Across many disciplines, statistical significance has slowly transformed from a specific kind of inferential calculation into a kind of flag for truth. Readers may be inclined to think a finding is more correct, more truthful, or matters more if it has an asterisk at the end connoting a certain p-value.
But a p-value really only tells us one thing: when analyzing data from a subset, what are the odds that this calculation is random noise? If those odds are very low (say, 0.05 or lower…) then we add an asterisk to show that result is statistically significant.
What this means in practice is that p-values are only useful under the following conditions:
- When there is a whole population of cases AND
- You are analyzing only a selection of them AND
- You’ve calculated a statistic AND
- All you want to know is the likelihood that that statistic happened by chance
Looking at each point, we can determine if p-values are actually valuable for the question you’re dealing with.
1: Are you studying a population?
Sometimes you aren’t trying to draw conclusions about everyone or everything in a group. If you’re looking at a single-subject design or a purposive sample, for instance, you may not be interested in whether your results are reflective of a whole group. If you do want to know about a whole group (like every class meeting in a semester, every duck in a pond, every portfolio in a brokerage, every participant in a trial) then carry on.
2: Do you have data from only a selection of the group?
If you have data from every member of the population and you aren’t partitioning the data according to some variable, then you do not report statistical significance. On a grand scale, for example, descriptive statistics from decennial census data should not have p-values reported.
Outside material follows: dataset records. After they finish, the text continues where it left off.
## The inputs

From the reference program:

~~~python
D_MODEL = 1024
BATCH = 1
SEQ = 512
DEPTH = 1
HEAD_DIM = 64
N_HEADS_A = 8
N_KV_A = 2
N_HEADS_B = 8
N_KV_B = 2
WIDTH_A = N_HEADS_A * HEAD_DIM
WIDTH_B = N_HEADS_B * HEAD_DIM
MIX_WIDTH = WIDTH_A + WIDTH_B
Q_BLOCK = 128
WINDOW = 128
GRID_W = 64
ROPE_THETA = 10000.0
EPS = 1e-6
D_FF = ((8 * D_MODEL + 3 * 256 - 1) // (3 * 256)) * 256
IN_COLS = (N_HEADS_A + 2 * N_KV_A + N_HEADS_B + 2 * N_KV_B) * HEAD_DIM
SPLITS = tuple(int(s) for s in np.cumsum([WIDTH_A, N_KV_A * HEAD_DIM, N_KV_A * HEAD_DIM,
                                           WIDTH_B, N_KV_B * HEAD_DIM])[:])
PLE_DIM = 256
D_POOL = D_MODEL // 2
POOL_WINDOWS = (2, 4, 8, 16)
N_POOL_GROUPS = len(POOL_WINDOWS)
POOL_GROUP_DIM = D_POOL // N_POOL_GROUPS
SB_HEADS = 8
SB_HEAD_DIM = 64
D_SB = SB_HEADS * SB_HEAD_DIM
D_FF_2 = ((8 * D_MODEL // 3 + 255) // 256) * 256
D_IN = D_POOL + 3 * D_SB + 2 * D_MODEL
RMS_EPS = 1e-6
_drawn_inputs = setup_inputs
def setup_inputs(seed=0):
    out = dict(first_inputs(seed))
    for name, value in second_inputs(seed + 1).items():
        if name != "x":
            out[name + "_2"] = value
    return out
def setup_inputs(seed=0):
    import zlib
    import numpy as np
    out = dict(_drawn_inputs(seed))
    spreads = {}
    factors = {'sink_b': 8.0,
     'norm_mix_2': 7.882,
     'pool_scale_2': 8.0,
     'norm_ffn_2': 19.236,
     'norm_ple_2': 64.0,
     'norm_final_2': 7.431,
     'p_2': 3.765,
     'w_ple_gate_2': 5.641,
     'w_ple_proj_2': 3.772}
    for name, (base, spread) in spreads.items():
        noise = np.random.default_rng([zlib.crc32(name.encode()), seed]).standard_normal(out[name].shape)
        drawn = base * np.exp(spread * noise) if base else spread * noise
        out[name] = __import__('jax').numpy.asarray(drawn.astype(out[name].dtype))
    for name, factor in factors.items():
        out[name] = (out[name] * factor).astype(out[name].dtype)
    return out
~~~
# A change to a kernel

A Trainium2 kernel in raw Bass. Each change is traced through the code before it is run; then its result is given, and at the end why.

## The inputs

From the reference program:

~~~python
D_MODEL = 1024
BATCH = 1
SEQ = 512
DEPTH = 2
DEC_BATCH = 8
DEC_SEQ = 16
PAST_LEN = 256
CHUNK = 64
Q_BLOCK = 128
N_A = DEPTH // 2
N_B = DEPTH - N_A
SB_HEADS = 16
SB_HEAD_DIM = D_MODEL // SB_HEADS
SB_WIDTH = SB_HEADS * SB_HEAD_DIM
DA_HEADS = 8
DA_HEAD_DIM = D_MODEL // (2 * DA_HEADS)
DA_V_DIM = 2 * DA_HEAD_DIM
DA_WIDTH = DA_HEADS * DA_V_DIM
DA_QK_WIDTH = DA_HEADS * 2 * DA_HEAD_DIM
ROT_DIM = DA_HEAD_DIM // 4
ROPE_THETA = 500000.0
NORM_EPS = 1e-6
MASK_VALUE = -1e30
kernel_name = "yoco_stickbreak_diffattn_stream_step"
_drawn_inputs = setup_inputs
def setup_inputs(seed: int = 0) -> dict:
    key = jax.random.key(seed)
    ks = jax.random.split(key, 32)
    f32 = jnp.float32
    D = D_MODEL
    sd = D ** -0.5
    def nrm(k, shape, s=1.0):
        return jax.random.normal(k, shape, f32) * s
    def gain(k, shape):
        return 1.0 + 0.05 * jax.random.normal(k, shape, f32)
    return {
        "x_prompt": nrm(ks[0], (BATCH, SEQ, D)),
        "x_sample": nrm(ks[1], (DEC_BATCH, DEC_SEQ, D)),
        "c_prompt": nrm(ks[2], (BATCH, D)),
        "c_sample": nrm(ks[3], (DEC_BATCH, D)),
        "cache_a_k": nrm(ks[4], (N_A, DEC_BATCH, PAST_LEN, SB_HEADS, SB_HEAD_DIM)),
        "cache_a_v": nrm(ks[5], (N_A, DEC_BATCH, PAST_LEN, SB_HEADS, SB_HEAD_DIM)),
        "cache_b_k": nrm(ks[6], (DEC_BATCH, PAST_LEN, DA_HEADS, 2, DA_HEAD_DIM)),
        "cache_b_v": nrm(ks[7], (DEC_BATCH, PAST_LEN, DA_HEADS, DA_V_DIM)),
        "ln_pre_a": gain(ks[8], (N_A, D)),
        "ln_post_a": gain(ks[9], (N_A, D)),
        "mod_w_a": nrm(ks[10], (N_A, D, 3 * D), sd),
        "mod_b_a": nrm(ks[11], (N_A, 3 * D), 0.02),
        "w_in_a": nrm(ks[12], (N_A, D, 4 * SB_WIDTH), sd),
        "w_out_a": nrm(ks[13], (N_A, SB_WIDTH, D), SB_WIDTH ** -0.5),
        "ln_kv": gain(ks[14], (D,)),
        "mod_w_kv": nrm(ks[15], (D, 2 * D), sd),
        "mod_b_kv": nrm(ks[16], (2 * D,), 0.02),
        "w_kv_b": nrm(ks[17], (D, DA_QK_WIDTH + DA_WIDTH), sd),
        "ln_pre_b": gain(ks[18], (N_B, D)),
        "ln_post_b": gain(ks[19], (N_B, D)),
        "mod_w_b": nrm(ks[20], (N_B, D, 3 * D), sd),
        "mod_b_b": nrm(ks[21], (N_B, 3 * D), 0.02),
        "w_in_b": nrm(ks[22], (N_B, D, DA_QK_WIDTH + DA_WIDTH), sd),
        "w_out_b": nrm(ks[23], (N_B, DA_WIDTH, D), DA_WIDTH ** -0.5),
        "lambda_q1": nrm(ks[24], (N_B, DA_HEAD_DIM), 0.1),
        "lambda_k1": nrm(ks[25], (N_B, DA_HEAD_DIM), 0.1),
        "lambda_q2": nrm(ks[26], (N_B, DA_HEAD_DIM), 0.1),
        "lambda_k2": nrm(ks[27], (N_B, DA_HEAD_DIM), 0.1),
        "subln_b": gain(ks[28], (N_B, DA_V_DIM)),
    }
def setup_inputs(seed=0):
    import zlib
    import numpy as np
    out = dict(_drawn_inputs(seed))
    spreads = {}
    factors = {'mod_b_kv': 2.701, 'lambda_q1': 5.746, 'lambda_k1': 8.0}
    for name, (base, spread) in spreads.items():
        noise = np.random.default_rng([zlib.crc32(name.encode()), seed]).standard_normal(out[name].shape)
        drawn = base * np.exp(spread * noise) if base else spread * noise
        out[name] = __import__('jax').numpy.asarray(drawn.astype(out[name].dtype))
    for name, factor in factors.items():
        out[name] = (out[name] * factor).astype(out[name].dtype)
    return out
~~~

On a smaller scale, you should not report p-values if you are analyzing, for instance, every student in a class or every product from an assembly line. If you have collected your data from a sample or if you’ve broken the population up into groups (eg: students in the intervention group vs students in the control group, or products made by first, second, or third shift) then carry on.
3: Have you calculated a statistic?
If you have qualitative data, you are not dealing with statistical significance. If you eyeballed a trend on a graph but haven’t quantified it somehow, you aren’t dealing with statistical significance. If you have a descriptive finding about the whole population (eg: median income for the whole county) then you don’t have a statistic, you have a parameter and you are not dealing with statistical significance.
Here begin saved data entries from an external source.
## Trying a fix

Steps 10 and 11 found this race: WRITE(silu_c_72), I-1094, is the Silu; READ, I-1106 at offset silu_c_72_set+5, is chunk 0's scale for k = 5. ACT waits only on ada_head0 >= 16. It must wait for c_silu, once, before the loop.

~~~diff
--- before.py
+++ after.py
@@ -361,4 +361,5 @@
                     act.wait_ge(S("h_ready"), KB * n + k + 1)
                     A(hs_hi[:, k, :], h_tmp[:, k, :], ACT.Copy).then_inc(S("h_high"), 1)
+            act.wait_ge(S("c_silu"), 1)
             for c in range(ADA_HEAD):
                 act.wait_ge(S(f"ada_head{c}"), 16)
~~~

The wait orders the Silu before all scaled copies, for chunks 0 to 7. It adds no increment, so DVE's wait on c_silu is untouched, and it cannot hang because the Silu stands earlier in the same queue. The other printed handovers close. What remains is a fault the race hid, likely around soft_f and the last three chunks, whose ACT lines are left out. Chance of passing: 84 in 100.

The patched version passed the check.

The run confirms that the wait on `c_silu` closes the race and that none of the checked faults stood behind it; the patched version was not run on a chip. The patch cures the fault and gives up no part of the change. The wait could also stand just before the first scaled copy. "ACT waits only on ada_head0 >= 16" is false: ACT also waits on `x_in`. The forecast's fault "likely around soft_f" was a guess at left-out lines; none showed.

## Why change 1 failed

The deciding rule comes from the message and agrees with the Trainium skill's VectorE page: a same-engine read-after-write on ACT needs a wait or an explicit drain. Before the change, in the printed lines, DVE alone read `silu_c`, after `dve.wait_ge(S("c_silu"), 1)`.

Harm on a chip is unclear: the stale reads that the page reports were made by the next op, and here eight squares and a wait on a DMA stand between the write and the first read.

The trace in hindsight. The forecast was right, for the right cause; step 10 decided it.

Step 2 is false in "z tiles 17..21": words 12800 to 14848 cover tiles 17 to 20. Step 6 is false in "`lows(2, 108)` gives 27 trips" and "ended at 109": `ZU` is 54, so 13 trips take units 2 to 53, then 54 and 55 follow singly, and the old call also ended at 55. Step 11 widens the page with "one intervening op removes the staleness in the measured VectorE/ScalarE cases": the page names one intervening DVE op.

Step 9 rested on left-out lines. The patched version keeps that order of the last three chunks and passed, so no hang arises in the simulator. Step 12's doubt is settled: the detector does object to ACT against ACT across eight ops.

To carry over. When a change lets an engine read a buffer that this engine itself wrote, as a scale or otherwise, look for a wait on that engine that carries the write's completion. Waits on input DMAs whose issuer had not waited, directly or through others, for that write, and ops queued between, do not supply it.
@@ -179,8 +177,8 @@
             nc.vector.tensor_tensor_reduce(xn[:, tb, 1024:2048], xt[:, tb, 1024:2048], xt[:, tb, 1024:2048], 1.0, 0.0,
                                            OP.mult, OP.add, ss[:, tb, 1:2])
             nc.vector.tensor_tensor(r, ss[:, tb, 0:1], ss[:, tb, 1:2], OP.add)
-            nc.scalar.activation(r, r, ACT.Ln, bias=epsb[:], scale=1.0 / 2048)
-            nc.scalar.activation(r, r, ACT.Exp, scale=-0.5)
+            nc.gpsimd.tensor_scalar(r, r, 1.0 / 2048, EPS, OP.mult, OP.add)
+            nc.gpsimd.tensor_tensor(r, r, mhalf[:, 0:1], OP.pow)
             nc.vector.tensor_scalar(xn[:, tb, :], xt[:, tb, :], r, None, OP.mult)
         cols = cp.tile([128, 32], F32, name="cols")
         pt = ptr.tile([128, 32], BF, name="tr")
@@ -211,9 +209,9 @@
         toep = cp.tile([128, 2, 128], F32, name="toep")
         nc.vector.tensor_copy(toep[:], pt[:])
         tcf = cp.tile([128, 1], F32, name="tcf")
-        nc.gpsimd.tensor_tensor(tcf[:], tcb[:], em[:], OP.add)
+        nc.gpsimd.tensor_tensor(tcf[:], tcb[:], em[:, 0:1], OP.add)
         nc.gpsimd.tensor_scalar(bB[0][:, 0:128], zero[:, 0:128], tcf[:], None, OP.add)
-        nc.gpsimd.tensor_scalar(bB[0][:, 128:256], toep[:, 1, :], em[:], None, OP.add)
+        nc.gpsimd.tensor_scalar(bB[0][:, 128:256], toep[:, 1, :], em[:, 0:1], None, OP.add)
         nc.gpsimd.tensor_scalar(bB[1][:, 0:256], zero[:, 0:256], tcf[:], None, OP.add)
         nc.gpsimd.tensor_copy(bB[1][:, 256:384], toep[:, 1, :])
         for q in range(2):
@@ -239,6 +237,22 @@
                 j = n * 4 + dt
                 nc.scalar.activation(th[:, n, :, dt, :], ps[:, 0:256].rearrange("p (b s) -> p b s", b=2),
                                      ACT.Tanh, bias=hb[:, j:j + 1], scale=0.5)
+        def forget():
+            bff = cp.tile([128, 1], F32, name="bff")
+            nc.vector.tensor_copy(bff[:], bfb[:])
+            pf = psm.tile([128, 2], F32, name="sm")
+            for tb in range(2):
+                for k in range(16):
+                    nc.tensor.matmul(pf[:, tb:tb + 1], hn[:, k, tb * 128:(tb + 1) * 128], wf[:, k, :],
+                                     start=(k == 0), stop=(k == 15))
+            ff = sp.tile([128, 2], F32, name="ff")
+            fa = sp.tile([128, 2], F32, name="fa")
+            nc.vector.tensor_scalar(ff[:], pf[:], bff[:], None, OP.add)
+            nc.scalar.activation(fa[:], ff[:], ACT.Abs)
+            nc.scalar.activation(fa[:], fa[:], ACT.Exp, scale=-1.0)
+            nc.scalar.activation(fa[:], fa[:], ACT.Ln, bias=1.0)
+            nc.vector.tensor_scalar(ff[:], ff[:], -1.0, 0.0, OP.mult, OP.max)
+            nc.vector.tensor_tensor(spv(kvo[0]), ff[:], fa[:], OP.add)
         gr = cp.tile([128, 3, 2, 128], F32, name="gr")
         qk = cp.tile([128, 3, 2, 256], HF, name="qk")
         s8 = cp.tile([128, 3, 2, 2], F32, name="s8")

4: Are you trying to determine if that statistic is the result of random chance?
This is perhaps the most common pitfall in significance testing. Significance testing helps you determine if the statistic you calculated is so distinct that it’s really unlikely to happen just because of random group assignment.
In a hypothesis testing, statistical significance has us reject the null hypothesis – it does not have us accept any other hypothesis. It is only claiming “the odds are that some kind of relationship exists between these variables, because if it didn’t, these data would look more random than they do.” In inferential statistics, statistical significance has us infer to the broader group, as if to say “there are really low odds of this finding happening only in the specific group we randomly picked and not also happening in the broader group we picked from.”
This is where the interpretation gets tricky. Just because there is statistical significance, doesn’t mean the finding is meaningful for what you’re studying. Effect size, indirect effects, interaction effects, and dozens of other considerations shape the actual answer to your research or evaluation questions. Are you ready to conclude that the intervention is effective, even if its effect size is incredibly tiny? Can you say for sure that a disparity exists in the population just because two variables are consistently related? Maybe not just yet.
Significance testing is useful and, in some cases, mission critical. It’s only one tool, though, in a whole set of tools for discerning your findings from your conclusions. Statistical significance alone can’t serve as a yes/no answer to complex evaluation and research questions, but it can act as a…guiding star…for where to look next.